What the exercise asks | Pull from the data below each line where the word "task" occurs, and copy it.

Dataset excerpts |
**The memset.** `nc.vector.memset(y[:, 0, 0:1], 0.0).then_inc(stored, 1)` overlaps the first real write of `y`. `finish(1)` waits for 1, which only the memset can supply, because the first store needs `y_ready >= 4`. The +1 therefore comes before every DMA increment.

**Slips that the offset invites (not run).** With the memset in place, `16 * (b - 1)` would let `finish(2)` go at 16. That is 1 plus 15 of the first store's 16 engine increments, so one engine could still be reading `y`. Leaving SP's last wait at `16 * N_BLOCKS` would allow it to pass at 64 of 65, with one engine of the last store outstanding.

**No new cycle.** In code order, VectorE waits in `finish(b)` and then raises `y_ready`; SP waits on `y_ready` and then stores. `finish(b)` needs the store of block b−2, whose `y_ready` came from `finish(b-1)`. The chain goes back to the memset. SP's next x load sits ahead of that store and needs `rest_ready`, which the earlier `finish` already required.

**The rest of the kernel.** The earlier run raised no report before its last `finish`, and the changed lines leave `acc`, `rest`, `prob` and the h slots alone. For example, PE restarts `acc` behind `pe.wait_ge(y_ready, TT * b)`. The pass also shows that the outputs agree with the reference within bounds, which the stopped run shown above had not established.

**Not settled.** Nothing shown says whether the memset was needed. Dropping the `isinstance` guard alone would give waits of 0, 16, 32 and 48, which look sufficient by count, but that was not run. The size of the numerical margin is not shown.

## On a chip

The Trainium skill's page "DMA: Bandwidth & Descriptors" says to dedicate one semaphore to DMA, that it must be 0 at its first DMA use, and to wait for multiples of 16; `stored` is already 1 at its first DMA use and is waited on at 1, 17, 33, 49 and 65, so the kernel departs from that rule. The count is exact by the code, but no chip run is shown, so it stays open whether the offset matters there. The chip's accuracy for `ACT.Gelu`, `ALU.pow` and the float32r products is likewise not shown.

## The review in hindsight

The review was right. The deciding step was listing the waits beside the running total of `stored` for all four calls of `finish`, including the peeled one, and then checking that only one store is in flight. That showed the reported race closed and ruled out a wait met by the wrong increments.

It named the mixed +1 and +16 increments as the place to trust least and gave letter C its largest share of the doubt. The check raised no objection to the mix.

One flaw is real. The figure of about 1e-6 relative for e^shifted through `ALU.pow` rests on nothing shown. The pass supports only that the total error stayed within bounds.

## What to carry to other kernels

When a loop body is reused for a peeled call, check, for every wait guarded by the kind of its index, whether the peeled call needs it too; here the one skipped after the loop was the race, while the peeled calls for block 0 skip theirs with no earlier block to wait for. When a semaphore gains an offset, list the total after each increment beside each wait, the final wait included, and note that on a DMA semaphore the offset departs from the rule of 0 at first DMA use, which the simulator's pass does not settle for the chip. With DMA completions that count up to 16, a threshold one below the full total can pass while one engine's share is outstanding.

---

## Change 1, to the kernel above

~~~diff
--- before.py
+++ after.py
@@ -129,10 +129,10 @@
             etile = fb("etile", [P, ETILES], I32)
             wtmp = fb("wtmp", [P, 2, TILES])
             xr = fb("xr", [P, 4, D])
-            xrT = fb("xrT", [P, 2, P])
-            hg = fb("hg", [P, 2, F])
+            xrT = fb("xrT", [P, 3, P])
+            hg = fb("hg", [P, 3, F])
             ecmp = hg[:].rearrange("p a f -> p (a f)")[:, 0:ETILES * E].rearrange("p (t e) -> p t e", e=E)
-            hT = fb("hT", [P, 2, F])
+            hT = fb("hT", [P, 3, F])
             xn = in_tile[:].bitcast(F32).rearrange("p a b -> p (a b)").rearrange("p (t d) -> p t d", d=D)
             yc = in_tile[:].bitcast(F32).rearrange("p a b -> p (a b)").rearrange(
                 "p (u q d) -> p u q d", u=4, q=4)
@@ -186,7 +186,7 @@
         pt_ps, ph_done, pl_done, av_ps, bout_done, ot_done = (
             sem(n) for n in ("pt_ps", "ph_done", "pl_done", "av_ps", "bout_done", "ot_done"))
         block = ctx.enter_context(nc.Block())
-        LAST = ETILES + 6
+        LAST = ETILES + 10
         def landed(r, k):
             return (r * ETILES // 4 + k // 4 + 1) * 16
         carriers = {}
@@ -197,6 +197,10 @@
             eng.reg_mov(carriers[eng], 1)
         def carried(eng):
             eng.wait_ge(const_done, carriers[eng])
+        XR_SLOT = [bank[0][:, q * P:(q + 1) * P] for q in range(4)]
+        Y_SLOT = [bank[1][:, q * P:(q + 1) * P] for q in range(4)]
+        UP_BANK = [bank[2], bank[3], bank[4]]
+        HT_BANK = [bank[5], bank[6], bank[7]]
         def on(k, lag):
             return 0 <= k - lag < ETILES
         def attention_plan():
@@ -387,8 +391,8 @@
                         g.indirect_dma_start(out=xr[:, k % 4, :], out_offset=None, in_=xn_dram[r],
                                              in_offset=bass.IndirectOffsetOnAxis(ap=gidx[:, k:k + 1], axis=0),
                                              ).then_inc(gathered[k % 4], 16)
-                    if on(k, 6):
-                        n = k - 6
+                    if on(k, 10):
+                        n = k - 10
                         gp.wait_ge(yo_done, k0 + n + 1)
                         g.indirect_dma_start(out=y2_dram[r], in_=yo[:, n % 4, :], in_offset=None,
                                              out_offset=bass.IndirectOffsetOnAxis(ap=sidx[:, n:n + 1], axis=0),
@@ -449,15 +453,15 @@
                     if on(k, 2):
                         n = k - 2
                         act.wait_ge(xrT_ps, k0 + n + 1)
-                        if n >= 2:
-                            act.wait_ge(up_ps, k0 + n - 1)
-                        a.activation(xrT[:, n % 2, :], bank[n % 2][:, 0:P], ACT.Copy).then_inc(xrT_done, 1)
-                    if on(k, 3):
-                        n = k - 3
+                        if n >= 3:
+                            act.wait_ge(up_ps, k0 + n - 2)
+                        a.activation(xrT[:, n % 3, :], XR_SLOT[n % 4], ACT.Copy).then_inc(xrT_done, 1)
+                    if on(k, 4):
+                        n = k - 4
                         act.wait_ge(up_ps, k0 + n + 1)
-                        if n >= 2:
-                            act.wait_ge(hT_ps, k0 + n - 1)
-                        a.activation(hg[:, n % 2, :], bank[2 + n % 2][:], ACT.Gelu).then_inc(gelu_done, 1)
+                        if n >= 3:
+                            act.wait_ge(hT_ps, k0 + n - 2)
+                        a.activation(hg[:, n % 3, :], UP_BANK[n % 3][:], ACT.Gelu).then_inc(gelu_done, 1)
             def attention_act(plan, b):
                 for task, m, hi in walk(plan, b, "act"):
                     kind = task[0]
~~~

--

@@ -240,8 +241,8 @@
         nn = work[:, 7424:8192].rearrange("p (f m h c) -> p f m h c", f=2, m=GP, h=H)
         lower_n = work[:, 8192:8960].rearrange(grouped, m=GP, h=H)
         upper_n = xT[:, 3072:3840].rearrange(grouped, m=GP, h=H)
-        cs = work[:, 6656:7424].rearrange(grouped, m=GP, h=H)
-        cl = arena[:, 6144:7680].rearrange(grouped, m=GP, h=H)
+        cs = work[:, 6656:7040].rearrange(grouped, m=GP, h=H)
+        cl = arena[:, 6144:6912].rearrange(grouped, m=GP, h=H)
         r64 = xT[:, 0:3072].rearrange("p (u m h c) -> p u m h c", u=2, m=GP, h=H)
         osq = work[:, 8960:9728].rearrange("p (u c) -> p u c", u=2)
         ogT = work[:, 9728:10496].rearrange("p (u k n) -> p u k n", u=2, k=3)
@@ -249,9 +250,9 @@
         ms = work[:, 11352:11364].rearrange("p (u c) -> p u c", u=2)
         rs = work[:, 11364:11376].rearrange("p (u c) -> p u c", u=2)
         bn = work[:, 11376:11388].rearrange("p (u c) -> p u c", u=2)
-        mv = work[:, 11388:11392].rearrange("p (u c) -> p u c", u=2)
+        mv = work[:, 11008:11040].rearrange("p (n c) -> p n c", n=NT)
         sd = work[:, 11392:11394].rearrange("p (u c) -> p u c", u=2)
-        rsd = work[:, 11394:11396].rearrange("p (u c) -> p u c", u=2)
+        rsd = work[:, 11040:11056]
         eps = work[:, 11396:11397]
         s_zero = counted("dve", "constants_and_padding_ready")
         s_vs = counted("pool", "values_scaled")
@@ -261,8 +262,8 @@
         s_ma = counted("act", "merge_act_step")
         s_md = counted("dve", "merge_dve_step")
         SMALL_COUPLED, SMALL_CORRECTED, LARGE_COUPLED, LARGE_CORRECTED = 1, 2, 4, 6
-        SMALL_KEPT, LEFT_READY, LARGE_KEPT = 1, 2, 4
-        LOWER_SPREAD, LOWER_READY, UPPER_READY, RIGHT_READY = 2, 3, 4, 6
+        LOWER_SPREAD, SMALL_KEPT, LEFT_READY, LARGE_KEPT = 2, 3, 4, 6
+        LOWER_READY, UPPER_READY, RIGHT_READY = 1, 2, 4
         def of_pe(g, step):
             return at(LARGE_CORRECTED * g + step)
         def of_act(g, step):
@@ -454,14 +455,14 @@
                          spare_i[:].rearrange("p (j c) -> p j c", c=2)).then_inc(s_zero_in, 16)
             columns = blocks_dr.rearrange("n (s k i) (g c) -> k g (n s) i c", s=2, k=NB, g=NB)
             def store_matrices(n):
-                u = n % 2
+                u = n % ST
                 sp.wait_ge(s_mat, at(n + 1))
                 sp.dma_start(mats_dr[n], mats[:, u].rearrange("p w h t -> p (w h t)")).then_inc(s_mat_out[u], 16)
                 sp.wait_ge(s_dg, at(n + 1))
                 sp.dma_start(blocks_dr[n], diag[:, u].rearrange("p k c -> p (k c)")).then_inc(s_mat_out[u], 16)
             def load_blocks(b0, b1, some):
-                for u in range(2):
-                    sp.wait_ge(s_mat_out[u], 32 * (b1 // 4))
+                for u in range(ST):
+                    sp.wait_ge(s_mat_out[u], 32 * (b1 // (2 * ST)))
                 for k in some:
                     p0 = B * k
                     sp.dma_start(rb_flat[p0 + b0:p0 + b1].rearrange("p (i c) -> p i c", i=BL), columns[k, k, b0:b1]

Response area |
                 for task, m, hi in walk(plan, b, "act"):
                     kind = task[0]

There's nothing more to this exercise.